Skin microbiota-host interactions

Abstract

The skin is a complex and dynamic ecosystem that is inhabited by bacteria, archaea, fungi and viruses. These microbes-collectively referred to as the skin microbiota-are fundamental to skin physiology and immunity. Interactions between skin microbes and the host can fall anywhere along the continuum between mutualism and pathogenicity. In this Review, we highlight how host-microbe interactions depend heavily on context, including the state of immune activation, host genetic predisposition, barrier status, microbe localization, and microbe-microbe interactions. We focus on how context shapes the complex dialogue between skin microbes and the host, and the consequences of this dialogue for health and disease.

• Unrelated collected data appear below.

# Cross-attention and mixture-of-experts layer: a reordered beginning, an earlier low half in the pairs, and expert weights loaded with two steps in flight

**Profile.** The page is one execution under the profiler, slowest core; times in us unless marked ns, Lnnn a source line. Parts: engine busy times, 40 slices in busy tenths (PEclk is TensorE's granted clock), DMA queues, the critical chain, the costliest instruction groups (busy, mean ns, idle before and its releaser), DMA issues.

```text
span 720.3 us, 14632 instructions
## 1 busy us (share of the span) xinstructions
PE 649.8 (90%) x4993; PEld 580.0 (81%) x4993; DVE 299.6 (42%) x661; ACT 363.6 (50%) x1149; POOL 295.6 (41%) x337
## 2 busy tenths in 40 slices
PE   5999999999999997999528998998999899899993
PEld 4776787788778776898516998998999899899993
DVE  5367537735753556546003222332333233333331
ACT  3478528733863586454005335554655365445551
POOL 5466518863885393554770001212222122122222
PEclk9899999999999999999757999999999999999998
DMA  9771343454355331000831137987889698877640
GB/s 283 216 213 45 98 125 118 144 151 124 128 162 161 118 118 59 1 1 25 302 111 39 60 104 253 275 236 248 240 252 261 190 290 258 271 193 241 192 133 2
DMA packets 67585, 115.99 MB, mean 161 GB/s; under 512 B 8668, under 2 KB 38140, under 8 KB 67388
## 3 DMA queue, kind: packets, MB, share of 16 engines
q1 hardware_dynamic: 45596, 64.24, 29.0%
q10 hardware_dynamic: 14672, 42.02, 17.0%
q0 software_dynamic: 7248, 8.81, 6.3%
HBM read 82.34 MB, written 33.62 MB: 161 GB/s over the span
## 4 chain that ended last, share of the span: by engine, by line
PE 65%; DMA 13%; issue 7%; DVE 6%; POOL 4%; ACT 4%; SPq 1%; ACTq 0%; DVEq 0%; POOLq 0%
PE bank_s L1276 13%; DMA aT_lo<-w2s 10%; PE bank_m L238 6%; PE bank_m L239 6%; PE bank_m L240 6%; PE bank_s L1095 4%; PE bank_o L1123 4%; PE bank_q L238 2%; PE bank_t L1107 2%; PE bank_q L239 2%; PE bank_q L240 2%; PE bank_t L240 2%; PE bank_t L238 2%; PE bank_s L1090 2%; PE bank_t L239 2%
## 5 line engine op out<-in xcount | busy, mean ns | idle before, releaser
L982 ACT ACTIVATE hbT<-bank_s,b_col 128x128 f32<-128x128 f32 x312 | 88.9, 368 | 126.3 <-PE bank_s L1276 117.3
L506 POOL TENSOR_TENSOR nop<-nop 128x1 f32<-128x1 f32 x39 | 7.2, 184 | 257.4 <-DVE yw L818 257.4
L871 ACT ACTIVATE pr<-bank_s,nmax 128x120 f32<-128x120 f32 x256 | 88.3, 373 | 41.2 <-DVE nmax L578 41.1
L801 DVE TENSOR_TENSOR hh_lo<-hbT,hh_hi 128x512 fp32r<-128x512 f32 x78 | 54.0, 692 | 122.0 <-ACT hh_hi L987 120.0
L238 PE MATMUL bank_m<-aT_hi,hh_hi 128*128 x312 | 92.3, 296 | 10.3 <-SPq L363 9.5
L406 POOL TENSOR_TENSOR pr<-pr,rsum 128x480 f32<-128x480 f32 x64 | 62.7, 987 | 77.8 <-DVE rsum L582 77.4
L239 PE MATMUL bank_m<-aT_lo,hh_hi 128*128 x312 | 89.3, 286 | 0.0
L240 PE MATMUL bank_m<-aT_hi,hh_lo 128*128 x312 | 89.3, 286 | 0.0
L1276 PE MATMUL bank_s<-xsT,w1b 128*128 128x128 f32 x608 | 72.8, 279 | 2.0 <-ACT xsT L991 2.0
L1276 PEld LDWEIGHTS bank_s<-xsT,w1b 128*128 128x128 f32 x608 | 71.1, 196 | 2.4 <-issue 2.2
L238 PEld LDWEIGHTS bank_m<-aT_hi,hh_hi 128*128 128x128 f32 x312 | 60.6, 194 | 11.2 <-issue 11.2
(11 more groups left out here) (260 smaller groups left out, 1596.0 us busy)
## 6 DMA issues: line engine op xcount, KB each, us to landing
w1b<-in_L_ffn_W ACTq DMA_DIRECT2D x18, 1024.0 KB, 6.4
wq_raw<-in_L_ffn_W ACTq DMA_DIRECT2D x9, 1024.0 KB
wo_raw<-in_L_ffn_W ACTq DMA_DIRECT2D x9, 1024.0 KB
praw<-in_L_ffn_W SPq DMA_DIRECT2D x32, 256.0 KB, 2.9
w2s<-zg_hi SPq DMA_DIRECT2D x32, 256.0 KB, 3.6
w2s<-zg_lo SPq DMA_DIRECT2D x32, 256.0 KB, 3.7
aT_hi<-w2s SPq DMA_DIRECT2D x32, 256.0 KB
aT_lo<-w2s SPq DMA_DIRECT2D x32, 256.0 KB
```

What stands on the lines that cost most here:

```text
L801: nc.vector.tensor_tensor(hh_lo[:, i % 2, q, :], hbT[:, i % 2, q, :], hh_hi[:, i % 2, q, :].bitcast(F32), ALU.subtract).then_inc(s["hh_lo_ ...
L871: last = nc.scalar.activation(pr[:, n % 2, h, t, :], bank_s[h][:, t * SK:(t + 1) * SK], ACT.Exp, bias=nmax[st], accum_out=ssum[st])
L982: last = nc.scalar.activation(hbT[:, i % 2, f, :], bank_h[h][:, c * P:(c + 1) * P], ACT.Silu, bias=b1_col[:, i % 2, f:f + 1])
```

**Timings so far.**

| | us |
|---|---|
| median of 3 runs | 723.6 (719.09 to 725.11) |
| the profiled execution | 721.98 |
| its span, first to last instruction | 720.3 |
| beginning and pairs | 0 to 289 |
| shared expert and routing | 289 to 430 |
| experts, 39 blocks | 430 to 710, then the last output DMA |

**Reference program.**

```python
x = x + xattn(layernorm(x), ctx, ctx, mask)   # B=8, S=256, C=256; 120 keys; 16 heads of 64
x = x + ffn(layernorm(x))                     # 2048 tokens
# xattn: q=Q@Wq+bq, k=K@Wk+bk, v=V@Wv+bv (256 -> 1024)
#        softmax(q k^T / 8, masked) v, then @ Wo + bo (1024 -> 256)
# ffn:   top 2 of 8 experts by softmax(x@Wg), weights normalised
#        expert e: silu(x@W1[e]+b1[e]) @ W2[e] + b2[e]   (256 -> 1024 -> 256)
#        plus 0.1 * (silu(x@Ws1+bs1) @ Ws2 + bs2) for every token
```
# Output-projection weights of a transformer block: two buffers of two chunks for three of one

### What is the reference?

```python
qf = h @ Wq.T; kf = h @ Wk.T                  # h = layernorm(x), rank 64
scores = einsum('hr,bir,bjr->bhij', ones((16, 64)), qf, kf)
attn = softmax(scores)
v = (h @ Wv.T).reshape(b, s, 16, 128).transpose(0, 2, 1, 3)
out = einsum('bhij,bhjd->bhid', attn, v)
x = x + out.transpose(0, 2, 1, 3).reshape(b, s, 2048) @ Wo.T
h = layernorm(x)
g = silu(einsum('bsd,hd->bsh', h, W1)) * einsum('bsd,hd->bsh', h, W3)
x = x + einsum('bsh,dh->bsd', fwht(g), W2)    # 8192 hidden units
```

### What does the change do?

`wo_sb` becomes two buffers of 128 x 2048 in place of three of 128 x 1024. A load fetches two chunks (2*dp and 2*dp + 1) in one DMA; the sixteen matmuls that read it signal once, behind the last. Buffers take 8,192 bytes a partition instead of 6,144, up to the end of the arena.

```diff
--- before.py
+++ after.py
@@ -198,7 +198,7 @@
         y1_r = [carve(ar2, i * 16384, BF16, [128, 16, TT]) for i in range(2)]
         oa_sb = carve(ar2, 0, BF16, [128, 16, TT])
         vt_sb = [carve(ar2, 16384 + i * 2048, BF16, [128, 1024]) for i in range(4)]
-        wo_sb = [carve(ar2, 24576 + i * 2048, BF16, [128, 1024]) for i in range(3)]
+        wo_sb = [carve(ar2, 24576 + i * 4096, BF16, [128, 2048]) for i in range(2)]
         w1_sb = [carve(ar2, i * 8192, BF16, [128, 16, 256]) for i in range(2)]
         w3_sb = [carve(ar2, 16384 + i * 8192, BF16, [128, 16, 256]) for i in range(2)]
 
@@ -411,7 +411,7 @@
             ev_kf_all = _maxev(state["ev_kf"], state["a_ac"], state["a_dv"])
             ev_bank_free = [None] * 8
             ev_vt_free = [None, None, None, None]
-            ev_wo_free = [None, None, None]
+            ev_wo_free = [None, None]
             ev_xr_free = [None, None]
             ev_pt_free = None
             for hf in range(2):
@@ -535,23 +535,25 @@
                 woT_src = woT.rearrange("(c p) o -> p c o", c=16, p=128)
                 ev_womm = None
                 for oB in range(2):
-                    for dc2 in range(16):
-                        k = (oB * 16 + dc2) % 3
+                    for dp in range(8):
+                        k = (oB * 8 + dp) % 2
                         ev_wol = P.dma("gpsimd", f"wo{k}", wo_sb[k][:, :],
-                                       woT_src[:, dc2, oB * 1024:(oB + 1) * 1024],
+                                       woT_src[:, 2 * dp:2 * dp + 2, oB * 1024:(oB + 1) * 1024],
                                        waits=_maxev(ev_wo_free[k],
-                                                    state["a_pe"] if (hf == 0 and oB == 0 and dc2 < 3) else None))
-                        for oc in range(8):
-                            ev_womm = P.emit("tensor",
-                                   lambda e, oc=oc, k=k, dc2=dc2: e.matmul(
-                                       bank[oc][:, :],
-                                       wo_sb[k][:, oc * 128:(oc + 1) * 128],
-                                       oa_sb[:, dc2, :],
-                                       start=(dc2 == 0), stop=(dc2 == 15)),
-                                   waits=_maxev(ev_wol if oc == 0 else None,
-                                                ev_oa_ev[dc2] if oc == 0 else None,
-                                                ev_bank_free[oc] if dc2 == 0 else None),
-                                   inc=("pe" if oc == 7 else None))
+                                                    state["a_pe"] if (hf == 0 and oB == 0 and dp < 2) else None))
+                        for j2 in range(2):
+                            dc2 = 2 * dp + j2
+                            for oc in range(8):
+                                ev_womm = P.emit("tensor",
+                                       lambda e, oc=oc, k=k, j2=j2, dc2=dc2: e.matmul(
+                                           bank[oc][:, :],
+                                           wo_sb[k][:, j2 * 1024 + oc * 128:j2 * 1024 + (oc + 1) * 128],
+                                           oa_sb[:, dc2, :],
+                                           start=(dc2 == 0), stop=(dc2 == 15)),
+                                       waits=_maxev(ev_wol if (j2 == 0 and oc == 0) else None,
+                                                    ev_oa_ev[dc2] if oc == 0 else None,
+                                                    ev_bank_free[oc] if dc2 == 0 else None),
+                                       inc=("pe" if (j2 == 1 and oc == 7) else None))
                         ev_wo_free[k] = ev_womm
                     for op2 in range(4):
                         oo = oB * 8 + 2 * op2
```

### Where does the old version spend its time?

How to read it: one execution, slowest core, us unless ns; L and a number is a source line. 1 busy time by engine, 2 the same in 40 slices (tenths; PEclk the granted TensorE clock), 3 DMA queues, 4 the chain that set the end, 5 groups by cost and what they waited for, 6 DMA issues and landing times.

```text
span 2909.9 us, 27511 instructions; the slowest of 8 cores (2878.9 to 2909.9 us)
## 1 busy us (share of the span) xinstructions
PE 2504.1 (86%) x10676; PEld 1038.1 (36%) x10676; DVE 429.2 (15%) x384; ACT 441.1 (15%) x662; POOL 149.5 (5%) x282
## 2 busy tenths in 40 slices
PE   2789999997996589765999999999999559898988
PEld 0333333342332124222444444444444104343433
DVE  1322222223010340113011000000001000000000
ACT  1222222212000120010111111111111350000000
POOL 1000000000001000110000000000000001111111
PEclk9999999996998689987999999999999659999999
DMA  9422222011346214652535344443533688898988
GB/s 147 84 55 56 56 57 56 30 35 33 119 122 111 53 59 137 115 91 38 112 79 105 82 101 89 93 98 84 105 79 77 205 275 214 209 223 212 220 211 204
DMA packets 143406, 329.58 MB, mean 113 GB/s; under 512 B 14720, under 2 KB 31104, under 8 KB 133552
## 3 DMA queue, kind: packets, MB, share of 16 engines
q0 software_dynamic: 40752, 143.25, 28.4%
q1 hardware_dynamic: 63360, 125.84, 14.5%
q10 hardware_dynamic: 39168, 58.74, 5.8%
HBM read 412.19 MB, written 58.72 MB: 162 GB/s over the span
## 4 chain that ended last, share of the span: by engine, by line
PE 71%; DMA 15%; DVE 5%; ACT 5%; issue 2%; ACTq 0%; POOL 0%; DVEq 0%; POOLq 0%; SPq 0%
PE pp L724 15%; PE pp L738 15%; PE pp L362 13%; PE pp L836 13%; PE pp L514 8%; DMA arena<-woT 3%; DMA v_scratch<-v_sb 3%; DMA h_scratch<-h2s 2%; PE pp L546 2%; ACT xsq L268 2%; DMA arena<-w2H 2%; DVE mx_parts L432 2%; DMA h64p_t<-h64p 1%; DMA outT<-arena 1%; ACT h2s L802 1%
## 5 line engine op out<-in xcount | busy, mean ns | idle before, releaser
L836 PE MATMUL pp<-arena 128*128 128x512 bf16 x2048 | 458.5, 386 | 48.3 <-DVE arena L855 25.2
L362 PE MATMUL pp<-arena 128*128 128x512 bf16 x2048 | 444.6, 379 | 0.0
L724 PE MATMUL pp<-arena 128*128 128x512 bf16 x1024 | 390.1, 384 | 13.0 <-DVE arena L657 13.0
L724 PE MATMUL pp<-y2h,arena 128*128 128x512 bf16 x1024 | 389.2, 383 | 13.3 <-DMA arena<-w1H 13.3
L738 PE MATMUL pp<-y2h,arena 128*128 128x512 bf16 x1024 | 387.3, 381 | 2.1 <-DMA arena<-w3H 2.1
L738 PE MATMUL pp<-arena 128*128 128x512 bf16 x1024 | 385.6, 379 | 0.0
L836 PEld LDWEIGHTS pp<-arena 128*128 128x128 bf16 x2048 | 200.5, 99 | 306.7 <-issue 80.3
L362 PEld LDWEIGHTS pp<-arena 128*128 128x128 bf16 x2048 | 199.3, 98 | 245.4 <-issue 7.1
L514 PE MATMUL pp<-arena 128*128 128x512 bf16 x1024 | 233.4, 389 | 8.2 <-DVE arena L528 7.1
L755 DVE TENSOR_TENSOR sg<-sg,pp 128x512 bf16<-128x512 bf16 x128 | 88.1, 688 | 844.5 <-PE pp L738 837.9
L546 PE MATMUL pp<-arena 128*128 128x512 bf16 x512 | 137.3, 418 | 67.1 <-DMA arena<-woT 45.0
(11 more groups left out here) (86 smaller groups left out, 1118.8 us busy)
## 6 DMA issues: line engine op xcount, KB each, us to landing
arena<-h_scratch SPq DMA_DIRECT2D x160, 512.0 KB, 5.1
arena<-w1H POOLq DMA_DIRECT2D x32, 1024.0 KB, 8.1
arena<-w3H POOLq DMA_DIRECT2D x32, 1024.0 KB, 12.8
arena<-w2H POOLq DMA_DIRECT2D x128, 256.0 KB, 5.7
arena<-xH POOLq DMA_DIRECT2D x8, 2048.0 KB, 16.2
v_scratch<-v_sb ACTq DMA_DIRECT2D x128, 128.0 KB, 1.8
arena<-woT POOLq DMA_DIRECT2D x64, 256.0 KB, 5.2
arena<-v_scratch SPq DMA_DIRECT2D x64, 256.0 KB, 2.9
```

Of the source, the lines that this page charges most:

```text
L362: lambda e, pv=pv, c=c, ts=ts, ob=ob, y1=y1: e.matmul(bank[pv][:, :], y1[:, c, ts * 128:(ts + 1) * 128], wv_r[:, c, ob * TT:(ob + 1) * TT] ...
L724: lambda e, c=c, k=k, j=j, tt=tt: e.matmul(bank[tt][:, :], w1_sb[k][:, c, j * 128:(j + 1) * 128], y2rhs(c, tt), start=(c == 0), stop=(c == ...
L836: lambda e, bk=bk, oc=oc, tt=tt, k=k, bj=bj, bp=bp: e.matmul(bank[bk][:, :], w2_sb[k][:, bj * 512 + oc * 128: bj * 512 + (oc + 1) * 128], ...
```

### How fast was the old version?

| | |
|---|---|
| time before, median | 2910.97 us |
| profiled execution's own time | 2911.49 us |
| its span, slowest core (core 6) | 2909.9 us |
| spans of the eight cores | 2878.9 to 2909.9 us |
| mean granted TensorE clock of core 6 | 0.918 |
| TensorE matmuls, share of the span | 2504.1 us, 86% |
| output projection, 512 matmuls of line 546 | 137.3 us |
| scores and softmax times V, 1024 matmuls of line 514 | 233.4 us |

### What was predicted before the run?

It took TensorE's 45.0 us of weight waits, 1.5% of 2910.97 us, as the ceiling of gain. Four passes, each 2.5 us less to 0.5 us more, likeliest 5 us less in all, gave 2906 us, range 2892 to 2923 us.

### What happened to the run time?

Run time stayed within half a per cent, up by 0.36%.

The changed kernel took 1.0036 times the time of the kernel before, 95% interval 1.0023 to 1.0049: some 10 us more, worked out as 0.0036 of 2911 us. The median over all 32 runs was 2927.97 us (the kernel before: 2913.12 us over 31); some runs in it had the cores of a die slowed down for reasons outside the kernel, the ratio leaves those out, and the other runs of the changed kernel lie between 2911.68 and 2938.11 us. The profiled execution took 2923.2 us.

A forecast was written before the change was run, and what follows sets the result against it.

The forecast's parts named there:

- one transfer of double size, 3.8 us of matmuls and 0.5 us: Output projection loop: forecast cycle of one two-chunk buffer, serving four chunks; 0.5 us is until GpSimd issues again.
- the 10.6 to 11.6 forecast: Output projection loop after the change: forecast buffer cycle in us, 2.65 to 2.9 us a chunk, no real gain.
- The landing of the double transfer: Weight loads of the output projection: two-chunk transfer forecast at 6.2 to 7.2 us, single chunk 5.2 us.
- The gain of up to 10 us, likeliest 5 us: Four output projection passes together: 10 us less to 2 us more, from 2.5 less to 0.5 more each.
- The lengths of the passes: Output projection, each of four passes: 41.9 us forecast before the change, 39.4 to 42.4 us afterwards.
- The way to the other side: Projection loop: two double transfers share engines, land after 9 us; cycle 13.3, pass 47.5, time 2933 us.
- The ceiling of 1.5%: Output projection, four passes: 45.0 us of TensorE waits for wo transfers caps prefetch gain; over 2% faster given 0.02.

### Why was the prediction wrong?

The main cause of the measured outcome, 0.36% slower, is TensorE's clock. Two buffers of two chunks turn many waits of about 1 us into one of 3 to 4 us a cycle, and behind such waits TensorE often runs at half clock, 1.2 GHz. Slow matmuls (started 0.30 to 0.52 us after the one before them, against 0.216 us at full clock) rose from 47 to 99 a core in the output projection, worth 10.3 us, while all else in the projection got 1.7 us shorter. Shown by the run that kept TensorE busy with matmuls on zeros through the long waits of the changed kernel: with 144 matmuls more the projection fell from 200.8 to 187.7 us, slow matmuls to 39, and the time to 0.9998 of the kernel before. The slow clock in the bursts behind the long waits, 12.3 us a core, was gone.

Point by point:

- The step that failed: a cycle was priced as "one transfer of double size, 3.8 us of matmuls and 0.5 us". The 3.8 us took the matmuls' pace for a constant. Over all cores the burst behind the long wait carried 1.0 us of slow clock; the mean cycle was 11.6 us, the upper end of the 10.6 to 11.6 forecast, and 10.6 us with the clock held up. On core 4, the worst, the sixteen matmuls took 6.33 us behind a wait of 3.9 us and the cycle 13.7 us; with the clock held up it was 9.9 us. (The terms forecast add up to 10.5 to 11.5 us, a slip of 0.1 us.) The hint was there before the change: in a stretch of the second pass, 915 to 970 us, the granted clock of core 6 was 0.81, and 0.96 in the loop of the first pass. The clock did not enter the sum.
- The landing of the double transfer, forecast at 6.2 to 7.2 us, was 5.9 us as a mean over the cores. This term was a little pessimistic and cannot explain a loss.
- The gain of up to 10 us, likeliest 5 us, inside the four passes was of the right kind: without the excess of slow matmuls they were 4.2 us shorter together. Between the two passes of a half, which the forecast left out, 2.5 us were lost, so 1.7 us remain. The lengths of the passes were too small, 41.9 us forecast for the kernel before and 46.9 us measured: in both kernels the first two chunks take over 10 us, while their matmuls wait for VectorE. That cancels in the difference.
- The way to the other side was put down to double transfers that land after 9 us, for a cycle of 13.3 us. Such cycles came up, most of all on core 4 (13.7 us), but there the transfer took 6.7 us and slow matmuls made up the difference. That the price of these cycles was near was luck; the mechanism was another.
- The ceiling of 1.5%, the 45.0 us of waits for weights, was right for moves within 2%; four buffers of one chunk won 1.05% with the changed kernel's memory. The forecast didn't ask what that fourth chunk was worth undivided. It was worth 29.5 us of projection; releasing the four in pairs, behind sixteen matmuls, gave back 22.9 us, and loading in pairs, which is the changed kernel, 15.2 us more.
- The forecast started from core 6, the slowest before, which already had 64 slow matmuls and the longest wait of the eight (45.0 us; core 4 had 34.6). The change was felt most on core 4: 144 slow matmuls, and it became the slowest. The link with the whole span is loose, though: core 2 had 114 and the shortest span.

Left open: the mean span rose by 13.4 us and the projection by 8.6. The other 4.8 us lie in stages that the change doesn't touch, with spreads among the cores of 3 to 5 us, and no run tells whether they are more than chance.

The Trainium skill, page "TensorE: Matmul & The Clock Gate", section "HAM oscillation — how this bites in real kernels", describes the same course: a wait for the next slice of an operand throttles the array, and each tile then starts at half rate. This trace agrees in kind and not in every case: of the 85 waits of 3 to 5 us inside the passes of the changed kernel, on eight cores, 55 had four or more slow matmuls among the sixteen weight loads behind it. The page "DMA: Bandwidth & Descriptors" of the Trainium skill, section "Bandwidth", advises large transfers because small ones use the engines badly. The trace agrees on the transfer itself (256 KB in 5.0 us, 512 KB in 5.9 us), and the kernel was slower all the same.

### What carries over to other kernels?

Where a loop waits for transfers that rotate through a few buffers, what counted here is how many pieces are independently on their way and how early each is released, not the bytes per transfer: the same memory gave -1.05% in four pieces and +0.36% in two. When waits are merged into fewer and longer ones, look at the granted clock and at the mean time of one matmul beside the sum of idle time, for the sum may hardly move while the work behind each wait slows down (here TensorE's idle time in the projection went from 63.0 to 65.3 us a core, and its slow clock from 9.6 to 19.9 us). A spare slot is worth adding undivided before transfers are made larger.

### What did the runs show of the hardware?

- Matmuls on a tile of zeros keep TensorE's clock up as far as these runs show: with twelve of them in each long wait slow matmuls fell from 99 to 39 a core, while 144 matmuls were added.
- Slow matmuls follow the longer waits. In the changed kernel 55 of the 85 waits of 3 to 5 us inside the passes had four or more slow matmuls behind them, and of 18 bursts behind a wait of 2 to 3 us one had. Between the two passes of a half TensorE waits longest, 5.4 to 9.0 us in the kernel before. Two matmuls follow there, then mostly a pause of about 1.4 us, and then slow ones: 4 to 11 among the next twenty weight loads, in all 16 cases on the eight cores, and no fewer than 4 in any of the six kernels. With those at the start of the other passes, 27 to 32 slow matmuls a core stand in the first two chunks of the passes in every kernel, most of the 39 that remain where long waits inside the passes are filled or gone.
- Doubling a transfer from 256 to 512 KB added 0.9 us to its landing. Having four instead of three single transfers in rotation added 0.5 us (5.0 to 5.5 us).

Figure 1. Crosstalk between skin microbiota and the host

a, Diverse microbes (viruses, fungi and bacteria) cover the skin surface and associated structures (hair follicles, sebaceous glands and sweat glands), possibly forming biofilms at some sites. These microbes metabolize host proteins and lipids and produce bioactive molecules, such as free fatty acids, AMPs, phenol-soluble modulins (PSMs), cell wall components, and antibiotics^,. These products act on other microbes to inhibit pathogen invasion, on the host epithelium to stimulate keratinocyte-derived immune mediators such as complement and IL-1, and on immune cells in the epidermis and dermis. In turn, host products and immune cell activity influence microbial composition on the skin. b, The skin differs from the gut in its physical and chemical properties. The skin is a dry, acidic, lipid-rich, high-salt environment without exogenous nutrient sources, and therefore has low microbial biomass. By contrast, the gut is moist and has abundant nutrients and a thick layer of mucin^,, enabling it to support much greater microbial biomass. While hair follicles become more anaerobic deeper into the follicle, crypts become more aerobic closer to the epithelium^,. In addition, material within crypts regularly exchanges with material in the gut lumen, owing to peristalsis, whereas hair follicles have narrow openings filled with sebum and keratinocytic debris, making them more isolated.

Figure 2. Chemistry of the skin

The skin surface consists of a highly organized basketweave structure of keratinocytic proteins and lipids, which are produced by keratinocytes (epidermal lipids) and sebaceous glands (sebaceous lipids). Ceramides are unique to epidermal origin, whereas squalene and wax esters are unique to sebaceous origin, with variable composition under endocrine control. Other dominant skin lipids are cholesterol, triglycerides and free fatty acids (which are often microbial products). Some lipids, such as sphingosine and free fatty acids, demonstrate antimicrobial activity against bacteria, fungi, and viruses and may have immunomodulatory effects. Of keratinocytic proteins, more than 70% of the dry protein weight consists of loricrin, a glycine-rich protein that is thought to have important barrier properties.

Figure 3. Chemistry of microbial surfaces

Bacteria and fungi have diverse cell envelopes loaded with immunogenic molecules. Gram-negative bacteria (left) have two lipid bilayers separated by a peptidoglycan cell wall. The outer leaflet of the outer membrane is studded with an immunogenic lipoglycan called lipopolysaccharide (LPS), which has a lipid anchor and highly variable polysaccharide region called the O-antigen. In Escherichia coli, for example, 184 different O-antigen structures are known. Gram-positive bacteria (middle) lack an outer lipid bilayer but have a thicker peptidoglycan cell wall. Staphylococcus species have wall-bound and membrane-anchored teichoic acids, which are analogous to Gram-negative LPS, with a host-facing strain-specific branched polysaccharide. Corynebacterium and Mycobacterium species also have complex lipoglycans, called lipoarabinomannans. They also have a unique lipid outer layer made up of cell-wall-bound mycolic acids and other noncovalently bound glycolipids. Like Gram-positive bacteria, fungi (right) have only one lipid bilayer membrane. This is covered by a cell wall usually consisting of chitin and a β-D-glucan mesh. The outer layer of the fungal cell wall often contains heavily mannosylated proteins and sometimes a capsule of various polysaccharides. GlcNAc, N-acetylglucosamine.

Figure 4. Contextual pathogenicity

a, Microbes exhibit contextual pathogenicity along a spectrum. Host factors such as barrier breaches and immunosuppression bias microbes towards pathogenic behaviour, whereas homeostatic conditions bias them towards mutualistic behaviour. On the microbial side, virulence gene expression and microbe–microbe interactions can also push microbial behaviour to be mutualistic or pathogenic. In a mutualistic host–microbe relationship, the host provides nutrients, while the microbe promotes epithelial and immune homeostasis as well as pathogen resistance through microbial products and occupation of metabolic niches. In a pathogenic relationship, the microbe invades past the epithelium, causing inflammation, and sometimes also benefiting from a host inflammatory response. b, Both S. epidermidis and S. aureus are examples of contextual pathogenicity; S. epidermidis is biased towards mutualistic behaviour whereas S. aureus displays more pathogenic character.